++++ Provided information

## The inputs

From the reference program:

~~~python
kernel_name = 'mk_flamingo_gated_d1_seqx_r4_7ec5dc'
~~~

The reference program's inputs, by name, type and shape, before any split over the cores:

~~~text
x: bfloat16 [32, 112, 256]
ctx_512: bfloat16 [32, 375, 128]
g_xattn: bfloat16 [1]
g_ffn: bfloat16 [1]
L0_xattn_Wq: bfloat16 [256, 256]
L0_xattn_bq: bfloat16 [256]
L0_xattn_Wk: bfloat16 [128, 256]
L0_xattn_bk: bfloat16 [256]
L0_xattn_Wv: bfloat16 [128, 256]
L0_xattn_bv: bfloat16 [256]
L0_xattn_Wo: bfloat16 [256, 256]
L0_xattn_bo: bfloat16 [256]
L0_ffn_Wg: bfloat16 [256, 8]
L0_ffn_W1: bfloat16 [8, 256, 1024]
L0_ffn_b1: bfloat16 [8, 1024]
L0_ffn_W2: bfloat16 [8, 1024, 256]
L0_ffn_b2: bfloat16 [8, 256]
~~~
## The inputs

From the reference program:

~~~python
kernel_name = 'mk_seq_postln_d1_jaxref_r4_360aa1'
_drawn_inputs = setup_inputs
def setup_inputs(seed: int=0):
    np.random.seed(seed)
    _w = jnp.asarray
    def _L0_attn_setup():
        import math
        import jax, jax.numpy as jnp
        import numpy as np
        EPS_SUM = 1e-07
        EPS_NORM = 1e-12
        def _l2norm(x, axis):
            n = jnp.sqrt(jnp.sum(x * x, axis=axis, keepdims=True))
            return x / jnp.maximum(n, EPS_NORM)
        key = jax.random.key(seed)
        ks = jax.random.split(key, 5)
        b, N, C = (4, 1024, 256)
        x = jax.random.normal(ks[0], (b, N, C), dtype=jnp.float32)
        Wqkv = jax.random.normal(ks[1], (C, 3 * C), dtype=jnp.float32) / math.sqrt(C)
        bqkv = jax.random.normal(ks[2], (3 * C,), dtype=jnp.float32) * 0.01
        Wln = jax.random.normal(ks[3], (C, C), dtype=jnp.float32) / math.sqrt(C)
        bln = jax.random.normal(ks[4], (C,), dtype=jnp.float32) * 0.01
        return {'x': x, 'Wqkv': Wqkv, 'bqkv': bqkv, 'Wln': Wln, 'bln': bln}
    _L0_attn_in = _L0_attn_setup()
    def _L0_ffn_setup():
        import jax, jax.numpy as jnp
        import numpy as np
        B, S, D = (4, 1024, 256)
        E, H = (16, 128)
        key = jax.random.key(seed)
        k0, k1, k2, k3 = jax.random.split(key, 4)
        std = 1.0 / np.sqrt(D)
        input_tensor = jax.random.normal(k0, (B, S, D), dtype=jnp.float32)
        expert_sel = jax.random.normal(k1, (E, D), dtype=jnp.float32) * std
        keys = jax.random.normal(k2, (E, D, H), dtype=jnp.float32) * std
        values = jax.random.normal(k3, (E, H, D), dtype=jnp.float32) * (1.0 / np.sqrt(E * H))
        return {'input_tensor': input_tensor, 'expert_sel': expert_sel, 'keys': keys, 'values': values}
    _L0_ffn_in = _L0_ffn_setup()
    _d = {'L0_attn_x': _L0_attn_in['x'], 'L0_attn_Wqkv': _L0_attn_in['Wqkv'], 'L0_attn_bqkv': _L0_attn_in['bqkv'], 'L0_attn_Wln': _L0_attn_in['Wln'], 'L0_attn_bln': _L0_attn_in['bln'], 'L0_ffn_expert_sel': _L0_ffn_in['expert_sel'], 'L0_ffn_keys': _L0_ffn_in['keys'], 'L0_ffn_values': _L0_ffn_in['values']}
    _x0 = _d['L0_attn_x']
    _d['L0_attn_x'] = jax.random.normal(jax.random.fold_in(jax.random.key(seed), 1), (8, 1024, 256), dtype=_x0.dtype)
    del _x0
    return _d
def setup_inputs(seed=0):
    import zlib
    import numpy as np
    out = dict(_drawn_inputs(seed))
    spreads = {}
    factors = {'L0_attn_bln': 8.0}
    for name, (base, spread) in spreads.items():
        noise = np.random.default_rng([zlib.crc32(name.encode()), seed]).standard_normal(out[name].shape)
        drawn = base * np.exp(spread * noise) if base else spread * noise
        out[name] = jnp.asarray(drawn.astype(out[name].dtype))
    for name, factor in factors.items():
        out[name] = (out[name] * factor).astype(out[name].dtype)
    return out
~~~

++++++++
++++ Provided information

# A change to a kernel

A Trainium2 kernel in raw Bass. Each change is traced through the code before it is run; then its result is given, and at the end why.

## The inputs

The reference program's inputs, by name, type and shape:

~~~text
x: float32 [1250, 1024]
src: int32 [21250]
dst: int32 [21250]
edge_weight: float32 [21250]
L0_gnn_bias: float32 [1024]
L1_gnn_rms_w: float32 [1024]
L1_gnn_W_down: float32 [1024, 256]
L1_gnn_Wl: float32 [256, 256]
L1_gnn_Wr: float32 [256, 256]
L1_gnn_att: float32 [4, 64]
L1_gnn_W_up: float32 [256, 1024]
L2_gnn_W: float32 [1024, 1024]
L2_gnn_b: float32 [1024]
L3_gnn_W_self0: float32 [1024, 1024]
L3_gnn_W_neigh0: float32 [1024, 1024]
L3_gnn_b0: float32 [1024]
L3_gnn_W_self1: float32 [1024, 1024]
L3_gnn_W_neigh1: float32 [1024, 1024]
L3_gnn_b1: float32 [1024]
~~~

++++++++
++++ Provided information

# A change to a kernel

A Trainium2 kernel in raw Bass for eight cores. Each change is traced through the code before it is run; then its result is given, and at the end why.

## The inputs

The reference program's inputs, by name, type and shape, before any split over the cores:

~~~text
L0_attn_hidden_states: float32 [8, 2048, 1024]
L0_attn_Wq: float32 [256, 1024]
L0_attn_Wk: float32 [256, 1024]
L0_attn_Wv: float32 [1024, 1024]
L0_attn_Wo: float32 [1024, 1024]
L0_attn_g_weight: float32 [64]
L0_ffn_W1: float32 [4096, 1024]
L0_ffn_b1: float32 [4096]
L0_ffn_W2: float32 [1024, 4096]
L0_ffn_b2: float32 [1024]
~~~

++++++++

Instructions for the task: From the listing above, copy every line where the string "split" is found.

Result of this exercise:
The reference program's inputs, by name, type and shape, before any split over the cores:
        ks = jax.random.split(key, 5)
        k0, k1, k2, k3 = jax.random.split(key, 4)
The reference program's inputs, by name, type and shape, before any split over the cores:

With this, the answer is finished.